Routinely the most important COGS related calculation is the cost per dose. A good model will calculate accurate costs that are a critical factor in determining whether your product will be economically viable at the anticipated selling price. Of course, the selling price is generally determined by what the market can support. For many products, there is also a trade-off between price and sales volume; as prices are lowered, sales volume increases. Similarly, there is a relationship between production volume and COGS, which can be forecast with a good model. Having an accurate COGS model as early as possible in the development process is extremely useful to assist companies in determining appropriate investment, sales and marketing strategies that will guide future product development activities. Just take a look at these top ten disastrous launches. In many of these cases, failure to set a reasonable market price and manage COGS contributed to the unsuccessful product launches.

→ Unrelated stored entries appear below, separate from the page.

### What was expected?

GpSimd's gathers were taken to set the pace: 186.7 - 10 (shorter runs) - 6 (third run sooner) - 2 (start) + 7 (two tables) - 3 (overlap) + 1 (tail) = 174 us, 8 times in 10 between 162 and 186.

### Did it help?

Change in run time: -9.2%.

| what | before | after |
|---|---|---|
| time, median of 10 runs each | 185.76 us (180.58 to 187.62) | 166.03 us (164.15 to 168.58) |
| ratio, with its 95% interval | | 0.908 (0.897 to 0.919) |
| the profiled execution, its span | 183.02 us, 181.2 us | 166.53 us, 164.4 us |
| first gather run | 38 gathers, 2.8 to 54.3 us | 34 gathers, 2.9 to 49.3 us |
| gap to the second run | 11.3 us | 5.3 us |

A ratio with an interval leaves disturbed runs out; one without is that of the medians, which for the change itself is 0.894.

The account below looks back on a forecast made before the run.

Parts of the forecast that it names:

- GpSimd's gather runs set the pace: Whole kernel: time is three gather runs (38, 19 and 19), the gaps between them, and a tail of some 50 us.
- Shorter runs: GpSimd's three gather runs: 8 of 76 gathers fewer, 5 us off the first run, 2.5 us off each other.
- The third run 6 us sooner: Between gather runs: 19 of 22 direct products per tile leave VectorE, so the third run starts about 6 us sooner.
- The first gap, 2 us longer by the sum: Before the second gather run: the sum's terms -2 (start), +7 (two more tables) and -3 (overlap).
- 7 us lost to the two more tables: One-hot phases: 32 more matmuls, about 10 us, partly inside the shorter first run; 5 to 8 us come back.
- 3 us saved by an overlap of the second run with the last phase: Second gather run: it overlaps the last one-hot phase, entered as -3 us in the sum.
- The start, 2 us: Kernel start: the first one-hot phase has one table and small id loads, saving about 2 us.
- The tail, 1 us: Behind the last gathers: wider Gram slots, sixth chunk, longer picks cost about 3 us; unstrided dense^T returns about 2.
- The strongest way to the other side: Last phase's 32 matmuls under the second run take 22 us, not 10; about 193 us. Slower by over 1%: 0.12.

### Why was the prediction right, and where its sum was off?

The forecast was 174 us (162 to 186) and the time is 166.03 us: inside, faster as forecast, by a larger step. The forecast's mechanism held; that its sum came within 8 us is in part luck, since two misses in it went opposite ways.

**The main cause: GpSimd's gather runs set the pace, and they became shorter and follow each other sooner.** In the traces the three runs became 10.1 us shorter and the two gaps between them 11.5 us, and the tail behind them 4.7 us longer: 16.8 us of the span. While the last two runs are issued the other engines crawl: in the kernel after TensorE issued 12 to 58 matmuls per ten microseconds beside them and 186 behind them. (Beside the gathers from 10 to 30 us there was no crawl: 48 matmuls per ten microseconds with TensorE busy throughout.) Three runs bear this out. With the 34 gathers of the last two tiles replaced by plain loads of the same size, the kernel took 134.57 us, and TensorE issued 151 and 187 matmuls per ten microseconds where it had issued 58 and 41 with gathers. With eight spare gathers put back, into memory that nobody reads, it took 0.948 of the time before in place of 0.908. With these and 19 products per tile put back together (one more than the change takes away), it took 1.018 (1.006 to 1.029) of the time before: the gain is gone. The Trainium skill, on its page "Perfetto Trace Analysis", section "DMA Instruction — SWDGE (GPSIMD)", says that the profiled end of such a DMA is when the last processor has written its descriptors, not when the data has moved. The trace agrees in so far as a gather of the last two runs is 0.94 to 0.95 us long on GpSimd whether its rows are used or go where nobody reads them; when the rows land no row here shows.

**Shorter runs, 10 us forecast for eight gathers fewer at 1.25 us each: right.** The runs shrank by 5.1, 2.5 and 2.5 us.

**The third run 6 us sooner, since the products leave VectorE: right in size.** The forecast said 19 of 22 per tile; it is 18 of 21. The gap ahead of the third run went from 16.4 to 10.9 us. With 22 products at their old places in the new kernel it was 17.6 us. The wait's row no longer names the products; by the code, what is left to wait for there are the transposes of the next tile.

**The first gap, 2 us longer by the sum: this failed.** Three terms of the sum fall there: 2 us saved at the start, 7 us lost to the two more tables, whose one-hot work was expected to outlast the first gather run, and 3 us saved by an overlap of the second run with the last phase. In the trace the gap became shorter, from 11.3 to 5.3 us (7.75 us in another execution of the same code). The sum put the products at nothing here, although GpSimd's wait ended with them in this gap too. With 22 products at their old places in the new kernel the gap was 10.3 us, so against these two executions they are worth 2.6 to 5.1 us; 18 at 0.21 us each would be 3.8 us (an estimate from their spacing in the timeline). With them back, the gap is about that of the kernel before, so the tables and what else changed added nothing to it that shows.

A current area that is hot for applying COGS modeling is biosimilars. Many of the blockbuster biologics have or will soon experience patent expirations. This will introduce competition into the market for many biopharmaceuticals, causing many big pharma companies to take a hard look at reducing price to ensure market share with potential biosimilar competition. Historical data from these well-known processes are useful in constructing a very accurate cost model, which can aid in developing strategies for innovator product firms. On the other end of this spectrum are the biosimilar companies. These companies are applying COGS modeling very early in the development stages to determine which target molecules are worth manufacturing for the biosimilars market and to establish COGS targets for these products.

Finally, COGS models can aid in determining the costly portions of the manufacturing process for all companies manufacturing biologics. Results from these models drive manufactures to remove “economic bottlenecks” by heading back to process development to increase titers and purification yields, reducing labor with new technology or outsourcing activities in order to reduce COGS. A COGS model developed early in the product life cycle will allow you to identify the key cost drivers in your manufacturing process at all stages of development. This approach will provide the insight required to inform critical manufacturing decisions that significantly impact the success of your product(s).